Quel disagio alimentato dal lockdown

E così finalmente incominciamo ad accorgerci di un disagio giovanile profondo.

Quel disagio alimentato dal lockdown

Un gran brutto risveglio. Era inevitabile tutta la nostra attenzione prima sul covid, poi sulla guerra: la pandemia fortunatamente ci sta lasciando; alla guerra drammaticamente ci stiamo abituando. E così finalmente incominciamo ad accorgerci di un disagio giovanile profondo. Ragazze violentate a Milano durante la festa di capodanno, altre aggredite qualche giorno prima sul treno Milano-Varese, adesso alcune, ancora, molestate a Peschiera del Garda. Tutto questo non è la punta di un iceberg ma evidenze di una realtà diffusa tra ragazzi che non riescono a trovare forme di relazione rispettose della vita degli altri.

Due anni di reclusione provocata dalla pandemia hanno lasciato a tutti un segno profondo, ma ai ragazzi sono stati sottratti due anni di quella formazione che si costruisce attraverso la complessità del contesto sociale in cui si elabora l'identità relazionale.

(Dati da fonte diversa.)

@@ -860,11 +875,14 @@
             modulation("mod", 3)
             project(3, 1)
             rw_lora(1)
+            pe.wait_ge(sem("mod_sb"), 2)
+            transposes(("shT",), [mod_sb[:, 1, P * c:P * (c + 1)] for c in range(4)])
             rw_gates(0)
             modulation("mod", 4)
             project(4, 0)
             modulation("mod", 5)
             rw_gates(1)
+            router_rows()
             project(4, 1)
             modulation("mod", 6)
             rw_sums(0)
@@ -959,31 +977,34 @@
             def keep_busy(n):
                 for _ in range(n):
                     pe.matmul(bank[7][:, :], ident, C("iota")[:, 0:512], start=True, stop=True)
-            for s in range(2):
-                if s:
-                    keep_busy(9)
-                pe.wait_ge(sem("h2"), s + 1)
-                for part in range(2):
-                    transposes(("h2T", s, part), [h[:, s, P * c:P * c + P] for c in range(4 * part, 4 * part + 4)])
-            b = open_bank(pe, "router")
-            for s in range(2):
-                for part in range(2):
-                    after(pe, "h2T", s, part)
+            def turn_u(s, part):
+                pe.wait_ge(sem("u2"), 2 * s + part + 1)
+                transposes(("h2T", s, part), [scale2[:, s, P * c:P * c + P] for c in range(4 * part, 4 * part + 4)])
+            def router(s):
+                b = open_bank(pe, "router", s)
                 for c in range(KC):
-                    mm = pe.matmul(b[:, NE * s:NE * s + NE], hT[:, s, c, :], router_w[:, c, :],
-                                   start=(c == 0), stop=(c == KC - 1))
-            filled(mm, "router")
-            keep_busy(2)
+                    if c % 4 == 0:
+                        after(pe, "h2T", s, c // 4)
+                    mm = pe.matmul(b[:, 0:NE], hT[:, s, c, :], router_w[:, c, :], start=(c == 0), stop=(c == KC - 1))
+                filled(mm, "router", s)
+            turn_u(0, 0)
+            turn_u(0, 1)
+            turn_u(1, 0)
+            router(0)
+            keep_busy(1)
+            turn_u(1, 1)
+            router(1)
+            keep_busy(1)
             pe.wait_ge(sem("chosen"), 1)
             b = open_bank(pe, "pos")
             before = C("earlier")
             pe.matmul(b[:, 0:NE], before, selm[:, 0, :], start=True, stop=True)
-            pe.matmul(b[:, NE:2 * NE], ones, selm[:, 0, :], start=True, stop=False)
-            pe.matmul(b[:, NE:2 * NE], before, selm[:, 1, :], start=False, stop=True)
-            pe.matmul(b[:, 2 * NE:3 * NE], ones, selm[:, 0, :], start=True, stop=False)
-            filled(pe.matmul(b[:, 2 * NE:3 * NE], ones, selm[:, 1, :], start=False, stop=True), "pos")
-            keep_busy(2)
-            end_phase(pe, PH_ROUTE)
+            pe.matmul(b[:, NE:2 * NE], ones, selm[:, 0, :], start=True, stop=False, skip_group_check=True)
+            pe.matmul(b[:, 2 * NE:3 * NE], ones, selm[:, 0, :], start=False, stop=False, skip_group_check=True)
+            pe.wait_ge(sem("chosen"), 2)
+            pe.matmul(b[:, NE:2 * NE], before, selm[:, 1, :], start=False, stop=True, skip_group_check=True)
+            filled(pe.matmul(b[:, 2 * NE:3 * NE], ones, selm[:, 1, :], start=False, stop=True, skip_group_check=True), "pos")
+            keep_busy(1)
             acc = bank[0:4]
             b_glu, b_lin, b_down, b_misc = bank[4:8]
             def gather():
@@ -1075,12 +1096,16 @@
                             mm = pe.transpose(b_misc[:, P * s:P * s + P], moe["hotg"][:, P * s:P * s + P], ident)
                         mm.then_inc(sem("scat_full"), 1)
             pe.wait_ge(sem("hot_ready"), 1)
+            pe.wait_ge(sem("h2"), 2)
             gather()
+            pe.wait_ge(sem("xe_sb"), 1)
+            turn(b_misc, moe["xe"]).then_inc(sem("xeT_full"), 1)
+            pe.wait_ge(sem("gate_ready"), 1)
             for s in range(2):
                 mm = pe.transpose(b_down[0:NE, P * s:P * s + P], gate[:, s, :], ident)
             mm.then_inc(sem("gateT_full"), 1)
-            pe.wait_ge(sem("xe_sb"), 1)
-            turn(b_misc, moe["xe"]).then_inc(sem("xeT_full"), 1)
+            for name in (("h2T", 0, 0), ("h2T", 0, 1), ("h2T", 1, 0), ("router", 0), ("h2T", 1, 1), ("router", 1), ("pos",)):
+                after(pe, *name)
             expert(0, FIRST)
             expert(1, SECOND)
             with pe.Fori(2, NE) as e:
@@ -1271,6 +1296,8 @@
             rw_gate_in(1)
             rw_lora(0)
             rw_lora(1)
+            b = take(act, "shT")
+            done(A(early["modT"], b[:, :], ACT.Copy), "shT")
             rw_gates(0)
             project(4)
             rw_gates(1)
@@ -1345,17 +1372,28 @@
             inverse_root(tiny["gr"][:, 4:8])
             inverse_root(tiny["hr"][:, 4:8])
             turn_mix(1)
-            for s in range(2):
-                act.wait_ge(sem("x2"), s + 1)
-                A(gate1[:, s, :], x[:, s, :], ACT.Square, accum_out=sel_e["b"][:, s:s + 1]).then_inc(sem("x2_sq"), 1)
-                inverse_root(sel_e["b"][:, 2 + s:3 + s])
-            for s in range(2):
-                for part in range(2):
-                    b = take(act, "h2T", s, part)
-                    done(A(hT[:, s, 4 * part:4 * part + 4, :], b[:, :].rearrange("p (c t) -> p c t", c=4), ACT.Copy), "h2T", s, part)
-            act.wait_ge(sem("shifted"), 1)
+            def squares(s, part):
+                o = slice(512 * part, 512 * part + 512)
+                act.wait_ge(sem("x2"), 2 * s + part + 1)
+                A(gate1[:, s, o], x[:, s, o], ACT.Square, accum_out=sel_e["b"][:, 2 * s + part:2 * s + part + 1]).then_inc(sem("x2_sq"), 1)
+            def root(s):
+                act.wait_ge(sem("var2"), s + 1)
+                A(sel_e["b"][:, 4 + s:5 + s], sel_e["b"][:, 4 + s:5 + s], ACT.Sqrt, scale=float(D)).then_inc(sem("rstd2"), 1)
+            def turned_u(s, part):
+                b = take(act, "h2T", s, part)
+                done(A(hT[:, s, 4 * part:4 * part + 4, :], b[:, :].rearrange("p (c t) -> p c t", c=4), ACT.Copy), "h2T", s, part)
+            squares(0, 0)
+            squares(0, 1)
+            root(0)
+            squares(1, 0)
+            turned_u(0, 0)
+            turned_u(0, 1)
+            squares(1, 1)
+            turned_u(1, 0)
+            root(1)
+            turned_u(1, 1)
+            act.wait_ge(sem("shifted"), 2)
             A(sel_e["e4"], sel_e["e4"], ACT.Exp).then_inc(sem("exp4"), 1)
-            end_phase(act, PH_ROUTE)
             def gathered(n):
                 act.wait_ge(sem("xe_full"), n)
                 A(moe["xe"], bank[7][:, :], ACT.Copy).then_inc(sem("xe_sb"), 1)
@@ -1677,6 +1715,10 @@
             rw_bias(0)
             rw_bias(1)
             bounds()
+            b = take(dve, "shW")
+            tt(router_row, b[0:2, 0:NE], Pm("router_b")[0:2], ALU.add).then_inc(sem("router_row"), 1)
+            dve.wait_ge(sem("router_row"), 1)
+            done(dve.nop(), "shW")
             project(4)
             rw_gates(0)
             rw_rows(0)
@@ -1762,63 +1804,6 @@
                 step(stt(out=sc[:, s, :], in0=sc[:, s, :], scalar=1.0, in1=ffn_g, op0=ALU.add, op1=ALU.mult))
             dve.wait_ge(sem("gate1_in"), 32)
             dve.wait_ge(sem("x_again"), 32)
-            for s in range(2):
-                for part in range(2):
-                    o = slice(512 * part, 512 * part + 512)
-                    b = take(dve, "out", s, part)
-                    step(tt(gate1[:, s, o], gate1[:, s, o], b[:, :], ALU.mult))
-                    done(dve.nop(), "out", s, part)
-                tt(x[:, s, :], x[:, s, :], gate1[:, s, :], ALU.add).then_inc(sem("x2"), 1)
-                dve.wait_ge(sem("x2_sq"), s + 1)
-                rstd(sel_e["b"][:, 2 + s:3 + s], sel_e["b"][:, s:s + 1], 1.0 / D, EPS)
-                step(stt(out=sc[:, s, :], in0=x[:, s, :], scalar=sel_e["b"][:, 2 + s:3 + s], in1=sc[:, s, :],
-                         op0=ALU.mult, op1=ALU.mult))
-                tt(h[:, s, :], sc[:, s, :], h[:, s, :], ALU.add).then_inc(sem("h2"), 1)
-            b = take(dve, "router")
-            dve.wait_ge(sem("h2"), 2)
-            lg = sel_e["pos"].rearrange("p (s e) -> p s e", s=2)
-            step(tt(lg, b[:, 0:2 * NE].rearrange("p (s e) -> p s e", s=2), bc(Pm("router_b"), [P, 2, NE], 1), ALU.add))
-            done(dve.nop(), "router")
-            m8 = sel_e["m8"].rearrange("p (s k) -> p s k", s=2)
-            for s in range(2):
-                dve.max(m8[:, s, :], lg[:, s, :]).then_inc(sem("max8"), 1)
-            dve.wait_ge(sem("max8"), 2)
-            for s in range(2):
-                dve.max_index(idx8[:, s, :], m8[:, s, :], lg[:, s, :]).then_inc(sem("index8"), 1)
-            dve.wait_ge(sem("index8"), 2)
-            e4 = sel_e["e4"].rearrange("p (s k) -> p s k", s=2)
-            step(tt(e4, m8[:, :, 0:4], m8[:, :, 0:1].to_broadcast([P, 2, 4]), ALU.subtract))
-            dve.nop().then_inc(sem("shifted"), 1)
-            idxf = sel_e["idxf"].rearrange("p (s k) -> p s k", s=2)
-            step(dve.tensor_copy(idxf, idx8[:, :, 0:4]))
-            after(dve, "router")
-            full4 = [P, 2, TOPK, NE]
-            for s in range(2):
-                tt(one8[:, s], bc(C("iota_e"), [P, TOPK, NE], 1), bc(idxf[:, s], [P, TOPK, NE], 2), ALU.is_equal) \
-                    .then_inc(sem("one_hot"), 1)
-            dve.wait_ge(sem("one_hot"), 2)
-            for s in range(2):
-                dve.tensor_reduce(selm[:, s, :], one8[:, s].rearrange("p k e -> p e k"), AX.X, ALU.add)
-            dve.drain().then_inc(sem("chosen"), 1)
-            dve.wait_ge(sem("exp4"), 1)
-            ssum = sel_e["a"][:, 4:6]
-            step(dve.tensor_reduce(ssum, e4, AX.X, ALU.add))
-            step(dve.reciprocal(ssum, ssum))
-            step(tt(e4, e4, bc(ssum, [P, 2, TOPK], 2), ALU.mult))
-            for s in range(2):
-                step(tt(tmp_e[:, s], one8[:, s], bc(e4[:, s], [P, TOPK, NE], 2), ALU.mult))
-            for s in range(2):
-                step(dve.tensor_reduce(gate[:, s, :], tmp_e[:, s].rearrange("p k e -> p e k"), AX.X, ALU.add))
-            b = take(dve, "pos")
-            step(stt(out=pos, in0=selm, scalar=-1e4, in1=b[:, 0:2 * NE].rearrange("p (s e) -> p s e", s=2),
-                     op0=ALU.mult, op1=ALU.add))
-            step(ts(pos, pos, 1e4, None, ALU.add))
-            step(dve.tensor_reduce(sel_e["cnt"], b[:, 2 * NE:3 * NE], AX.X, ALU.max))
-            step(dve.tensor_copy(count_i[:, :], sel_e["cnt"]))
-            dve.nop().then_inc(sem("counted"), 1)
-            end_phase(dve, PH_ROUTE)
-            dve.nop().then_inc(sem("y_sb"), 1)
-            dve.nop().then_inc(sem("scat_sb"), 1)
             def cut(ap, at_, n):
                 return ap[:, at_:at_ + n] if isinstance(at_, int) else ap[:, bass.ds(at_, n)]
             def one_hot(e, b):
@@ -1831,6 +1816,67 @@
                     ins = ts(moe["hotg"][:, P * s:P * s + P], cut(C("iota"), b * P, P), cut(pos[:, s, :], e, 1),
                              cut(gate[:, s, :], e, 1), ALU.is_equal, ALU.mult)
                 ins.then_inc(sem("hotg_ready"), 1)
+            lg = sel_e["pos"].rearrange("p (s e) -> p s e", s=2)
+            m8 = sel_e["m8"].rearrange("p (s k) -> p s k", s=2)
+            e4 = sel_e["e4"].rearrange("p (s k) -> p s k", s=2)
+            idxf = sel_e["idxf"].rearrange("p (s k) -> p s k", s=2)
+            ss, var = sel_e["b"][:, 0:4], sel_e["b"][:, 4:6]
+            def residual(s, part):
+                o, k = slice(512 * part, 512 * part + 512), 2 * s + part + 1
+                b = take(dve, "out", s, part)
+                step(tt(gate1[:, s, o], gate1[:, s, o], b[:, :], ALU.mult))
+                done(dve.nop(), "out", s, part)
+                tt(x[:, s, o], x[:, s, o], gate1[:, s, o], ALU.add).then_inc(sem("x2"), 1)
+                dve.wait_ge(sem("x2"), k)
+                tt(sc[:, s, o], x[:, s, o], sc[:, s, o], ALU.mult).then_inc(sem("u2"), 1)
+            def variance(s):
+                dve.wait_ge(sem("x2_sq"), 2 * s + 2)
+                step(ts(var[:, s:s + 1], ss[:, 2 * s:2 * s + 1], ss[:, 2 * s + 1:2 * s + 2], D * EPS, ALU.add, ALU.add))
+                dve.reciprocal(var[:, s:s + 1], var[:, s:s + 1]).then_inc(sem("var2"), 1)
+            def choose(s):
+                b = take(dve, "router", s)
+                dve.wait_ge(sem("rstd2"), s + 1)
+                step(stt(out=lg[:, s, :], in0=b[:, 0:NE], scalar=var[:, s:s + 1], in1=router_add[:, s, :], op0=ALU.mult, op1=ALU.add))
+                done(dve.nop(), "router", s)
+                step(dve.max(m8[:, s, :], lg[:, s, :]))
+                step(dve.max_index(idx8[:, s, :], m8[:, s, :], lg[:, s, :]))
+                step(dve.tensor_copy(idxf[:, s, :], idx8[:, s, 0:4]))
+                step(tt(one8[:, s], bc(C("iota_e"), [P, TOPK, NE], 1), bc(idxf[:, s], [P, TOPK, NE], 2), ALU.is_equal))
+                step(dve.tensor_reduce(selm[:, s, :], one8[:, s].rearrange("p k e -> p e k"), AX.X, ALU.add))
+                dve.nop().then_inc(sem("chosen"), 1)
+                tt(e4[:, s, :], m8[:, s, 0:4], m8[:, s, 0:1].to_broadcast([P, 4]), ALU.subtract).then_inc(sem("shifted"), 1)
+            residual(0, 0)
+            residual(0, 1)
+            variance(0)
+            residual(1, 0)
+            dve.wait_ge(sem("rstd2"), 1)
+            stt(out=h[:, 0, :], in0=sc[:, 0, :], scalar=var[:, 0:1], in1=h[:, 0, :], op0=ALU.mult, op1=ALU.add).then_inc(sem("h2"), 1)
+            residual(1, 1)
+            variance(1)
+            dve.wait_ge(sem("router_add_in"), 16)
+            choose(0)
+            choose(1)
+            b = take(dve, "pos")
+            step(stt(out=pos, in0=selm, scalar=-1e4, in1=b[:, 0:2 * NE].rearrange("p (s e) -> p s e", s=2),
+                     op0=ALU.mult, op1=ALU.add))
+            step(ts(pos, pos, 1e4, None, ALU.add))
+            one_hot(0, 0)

E ora ci accorgiamo che questi nostri figli, cresciuti per tanti mesi nel chiuso delle pareti domestiche, si trovano gettati nel mondo con una fragilità non solo psicologica, ma anche fisica, come delle piante che all'improvviso dal buio passano alla luce del sole. E l'abbaglio li acceca. Per rivedere la luce, dovrebbero essere aiutati dai loro genitori e dai loro insegnanti. Padri e madri sono anch'essi usciti malconci da questi due anni, e, pur con tutta la buona volontà, l'educazione dei figli sfugge loro di mano. La scuola da troppi anni è una malata cronica, e la politica ha la grave colpa di non saperla curare. Così abbiamo insegnanti emozionanti per la loro dedizione che lavorano fianco a fianco di colleghi incapaci. Difficile trovare nella scuola un sostegno formativo per i ragazzi.

E sciaguratamente questi giovani non hanno più neppure un linguaggio comune, quello che non molti anni fa era dato dagli stessi film che vedevano, dalle stesse canzoni che ascoltavano, dalle stesse trasmissioni televisive di approfondimento che guardavano. Modelli di riferimento comunicativi collettivi che consentivano a loro riflessioni e scelte consapevoli di orientamenti diversi.

I social hanno disintegrato questo linguaggio collettivo, e ai ragazzi più fragili, senza il sostegno della famiglia e della scuola, resta una dolorosa solitudine che troppo spesso, ormai, pensano di superare con la violenza.